The A76 got added SDOT and UDOT instructions provide access to many multiply and accumulate operations every cycle so greatly speed up ML.
The Mac M1 is very much just Arm but a much newer and more powerful one than a Pi, they have added further ML instructions themselves , but like the Pi with A72 cores the equivalent but 4 generations up of the A76 is just much faster with the improvements Arm made.
The project is optimised for Arm now that Apple have an Arm base, but newer chips.

Its not a M1 Mac Mini but its is near x5 ML perf on the CPU vs Pi4 starting at approx £80 delivered, but also the GPU can use ArmNN that is almost as powerful as the CPU and to top that of it also has a 3 core 2Tops NPU.

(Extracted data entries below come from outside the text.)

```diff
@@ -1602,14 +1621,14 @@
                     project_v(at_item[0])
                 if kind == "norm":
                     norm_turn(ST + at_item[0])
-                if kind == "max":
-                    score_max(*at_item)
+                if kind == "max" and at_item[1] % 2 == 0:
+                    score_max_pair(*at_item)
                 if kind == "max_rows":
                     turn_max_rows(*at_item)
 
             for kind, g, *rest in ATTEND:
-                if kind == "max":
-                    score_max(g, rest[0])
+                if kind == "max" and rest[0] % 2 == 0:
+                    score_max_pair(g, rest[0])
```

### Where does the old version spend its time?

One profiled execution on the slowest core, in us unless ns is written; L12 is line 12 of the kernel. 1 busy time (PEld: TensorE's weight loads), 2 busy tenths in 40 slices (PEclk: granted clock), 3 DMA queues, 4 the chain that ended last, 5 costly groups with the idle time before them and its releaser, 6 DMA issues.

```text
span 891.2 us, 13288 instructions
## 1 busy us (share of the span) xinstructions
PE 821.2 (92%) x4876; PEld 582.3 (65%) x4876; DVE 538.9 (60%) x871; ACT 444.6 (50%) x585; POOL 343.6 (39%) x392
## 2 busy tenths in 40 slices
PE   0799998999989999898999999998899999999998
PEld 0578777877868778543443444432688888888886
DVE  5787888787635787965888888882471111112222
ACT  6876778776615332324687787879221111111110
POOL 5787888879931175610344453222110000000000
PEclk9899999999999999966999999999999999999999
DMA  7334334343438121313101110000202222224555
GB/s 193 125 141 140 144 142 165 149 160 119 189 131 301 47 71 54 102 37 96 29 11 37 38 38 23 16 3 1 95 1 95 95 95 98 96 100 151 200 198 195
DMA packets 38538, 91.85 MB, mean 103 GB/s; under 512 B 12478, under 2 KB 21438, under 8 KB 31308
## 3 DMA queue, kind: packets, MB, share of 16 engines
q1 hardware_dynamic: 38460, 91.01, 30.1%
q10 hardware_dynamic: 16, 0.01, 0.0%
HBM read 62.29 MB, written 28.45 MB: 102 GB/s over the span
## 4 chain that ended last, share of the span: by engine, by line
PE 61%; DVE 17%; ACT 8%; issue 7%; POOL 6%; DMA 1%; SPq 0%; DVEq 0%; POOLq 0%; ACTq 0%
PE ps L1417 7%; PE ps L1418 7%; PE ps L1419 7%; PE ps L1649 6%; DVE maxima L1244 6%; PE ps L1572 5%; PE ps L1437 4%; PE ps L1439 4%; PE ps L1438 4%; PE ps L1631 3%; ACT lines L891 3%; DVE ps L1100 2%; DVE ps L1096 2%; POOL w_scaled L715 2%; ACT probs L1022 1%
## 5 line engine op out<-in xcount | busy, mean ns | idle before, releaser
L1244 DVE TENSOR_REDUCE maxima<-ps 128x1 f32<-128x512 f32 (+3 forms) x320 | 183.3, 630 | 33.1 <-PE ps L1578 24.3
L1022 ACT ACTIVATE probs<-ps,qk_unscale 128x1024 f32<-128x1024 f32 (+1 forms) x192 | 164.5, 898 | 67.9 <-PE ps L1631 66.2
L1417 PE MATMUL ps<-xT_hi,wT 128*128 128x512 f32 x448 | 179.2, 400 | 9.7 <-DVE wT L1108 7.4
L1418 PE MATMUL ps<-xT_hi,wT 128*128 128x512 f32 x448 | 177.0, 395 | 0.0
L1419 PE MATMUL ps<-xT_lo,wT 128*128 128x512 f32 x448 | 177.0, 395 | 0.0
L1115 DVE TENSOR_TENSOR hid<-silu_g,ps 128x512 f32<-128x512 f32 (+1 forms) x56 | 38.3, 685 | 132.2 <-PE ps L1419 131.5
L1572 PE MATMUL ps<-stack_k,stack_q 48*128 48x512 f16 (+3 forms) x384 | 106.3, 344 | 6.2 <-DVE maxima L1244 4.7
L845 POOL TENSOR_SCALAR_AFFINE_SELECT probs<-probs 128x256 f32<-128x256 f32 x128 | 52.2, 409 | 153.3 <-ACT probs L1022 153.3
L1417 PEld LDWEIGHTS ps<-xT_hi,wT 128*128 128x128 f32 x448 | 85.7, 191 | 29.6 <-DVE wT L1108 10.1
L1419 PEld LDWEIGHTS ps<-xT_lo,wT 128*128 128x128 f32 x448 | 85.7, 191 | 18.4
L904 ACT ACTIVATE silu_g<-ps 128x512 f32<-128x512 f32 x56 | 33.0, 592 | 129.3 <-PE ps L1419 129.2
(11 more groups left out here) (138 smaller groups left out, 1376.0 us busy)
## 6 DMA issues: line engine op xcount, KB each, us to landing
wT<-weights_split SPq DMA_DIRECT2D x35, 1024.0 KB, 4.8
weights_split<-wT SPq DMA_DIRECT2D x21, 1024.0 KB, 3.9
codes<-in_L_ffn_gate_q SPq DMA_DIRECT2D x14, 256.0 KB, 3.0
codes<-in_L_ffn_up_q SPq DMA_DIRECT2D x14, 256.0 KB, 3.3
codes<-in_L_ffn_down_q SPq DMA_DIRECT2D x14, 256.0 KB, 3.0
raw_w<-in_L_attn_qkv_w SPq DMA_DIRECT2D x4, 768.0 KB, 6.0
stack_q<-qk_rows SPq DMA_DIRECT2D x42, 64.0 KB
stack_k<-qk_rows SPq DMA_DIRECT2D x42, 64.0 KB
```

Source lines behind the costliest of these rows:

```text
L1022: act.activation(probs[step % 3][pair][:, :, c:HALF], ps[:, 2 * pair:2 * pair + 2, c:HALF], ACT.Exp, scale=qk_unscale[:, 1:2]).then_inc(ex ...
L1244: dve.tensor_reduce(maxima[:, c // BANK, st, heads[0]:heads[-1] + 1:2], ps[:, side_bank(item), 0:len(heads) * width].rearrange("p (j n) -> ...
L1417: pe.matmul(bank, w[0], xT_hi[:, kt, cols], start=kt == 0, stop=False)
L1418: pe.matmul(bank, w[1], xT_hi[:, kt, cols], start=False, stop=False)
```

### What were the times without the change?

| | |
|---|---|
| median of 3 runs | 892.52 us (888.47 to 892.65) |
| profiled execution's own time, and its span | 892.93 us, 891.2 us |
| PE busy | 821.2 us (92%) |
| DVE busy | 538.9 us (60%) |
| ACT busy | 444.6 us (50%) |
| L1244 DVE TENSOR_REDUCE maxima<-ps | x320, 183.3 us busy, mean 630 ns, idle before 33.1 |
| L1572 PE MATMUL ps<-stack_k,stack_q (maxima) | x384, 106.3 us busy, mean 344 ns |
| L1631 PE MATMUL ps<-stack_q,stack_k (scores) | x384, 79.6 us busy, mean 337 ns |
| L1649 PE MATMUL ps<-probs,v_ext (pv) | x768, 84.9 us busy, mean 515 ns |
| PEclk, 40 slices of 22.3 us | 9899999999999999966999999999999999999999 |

How many mics does the thinkpad have as might be able to assist?
Whisper is great using the Medium model which really realtime is M1 territory but the streaming mode is not that great as the model is designed with a 30 sec beamsearch (is it 10 sec my memory lols).

The small model isn’t bad as Whisper generally like ChatGPT is a step ahead and likely you could do a bettter streaming version maybe using pyannote/voice-activity-detection · Hugging Face pyannote-audio/voice_activity_detection.ipynb at develop · pyannote/pyannote-audio · GitHub where you aim to fill the beamsearch with the nearest fitting 30/10 sec clips and just drop into a folderwatcher using inotify.
Aswell as performance the fuller beamserach can aid accuracy as much about Whisper is like ChatGPT and how it makes context from a sentence.

The models are quite large small will fit into 4gb but medium really could do with 8gb as it will just spill over on 4gb and start using swap likely zram if you have it setup.

OkDo only seem to do the 8gb/16gb Radxa Rock5b that has x2 m.2 and supports full Pcie3.0 x4 Nvme.

The OrangePi5 I got was £80 delivered but also 4gb, but that is an Aliexpress.

Also if you append those 2 lines with -march=native -ffast-math (insert) you may find quite a perf boost as it did on the RK3588

make clean and make again.

Built with ./main -m models/ggml-small.en.bin -f samples/jfk.wav on a OrangePi5 4gb

CFLAGS   = -I.              -O3 -std=c11   -march=native -ffast-math -fPIC
CXXFLAGS = -I. -I./examples -O3 -std=c++11 -march=native -ffast-math -fPIC
main: processing 'samples/jfk.wav' (176000 samples, 11.0 sec), 4 threads, 1 processors, lang = en, task = transcribe, timestamps = 1 ...


[00:00:00.000 --> 00:00:08.000]   And so, my fellow Americans, ask not what your country can do for you.
[00:00:08.000 --> 00:00:11.000]   Ask what you can do for your country.


whisper_print_timings:     load time =   617.37 ms
whisper_print_timings:      mel time =   116.57 ms
whisper_print_timings:   sample time =     8.11 ms
whisper_print_timings:   encode time = 10194.69 ms / 849.56 ms per layer
whisper_print_timings:   decode time =  2003.76 ms / 166.98 ms per layer
whisper_print_timings:    total time = 12941.53 ms

The full beamsearch of the OpenAI install on the OrangePi5

(venv) orangepi@orangepi5:~/whisper$ time python whisper.py
/home/orangepi/whisper/whisper/transcribe.py:78: UserWarning: FP16 is not supported on CPU; using FP32 instead
  warnings.warn("FP16 is not supported on CPU; using FP32 instead")
 And so my fellow Americans, ask not what your country can do for you, ask what you can do for your country.

real    0m29.145s
user    2m44.884s
sys     0m6.229s

Hi all, thanks for this, I’m now handing most of it over to the uni, partly because of the current wrangle about Horizon funding. I bought an Orange Pi5, it’s in the box at the moment, so all this will be v. useful, I’m helping them choose something with a little more punch (and availability!) than the Pi4. So more in a while. For fun, here’s the knocked together prototype from November. The social science people like the little ‘ears’.
IMAG1104-small

OPi5 is great value and punches so far above a Pi4.

I managed to pick up a Pixel6a refurb for £200 and the offline transcription is pretty amazing, there is also a whisper app but little more than a demo, but is super quick.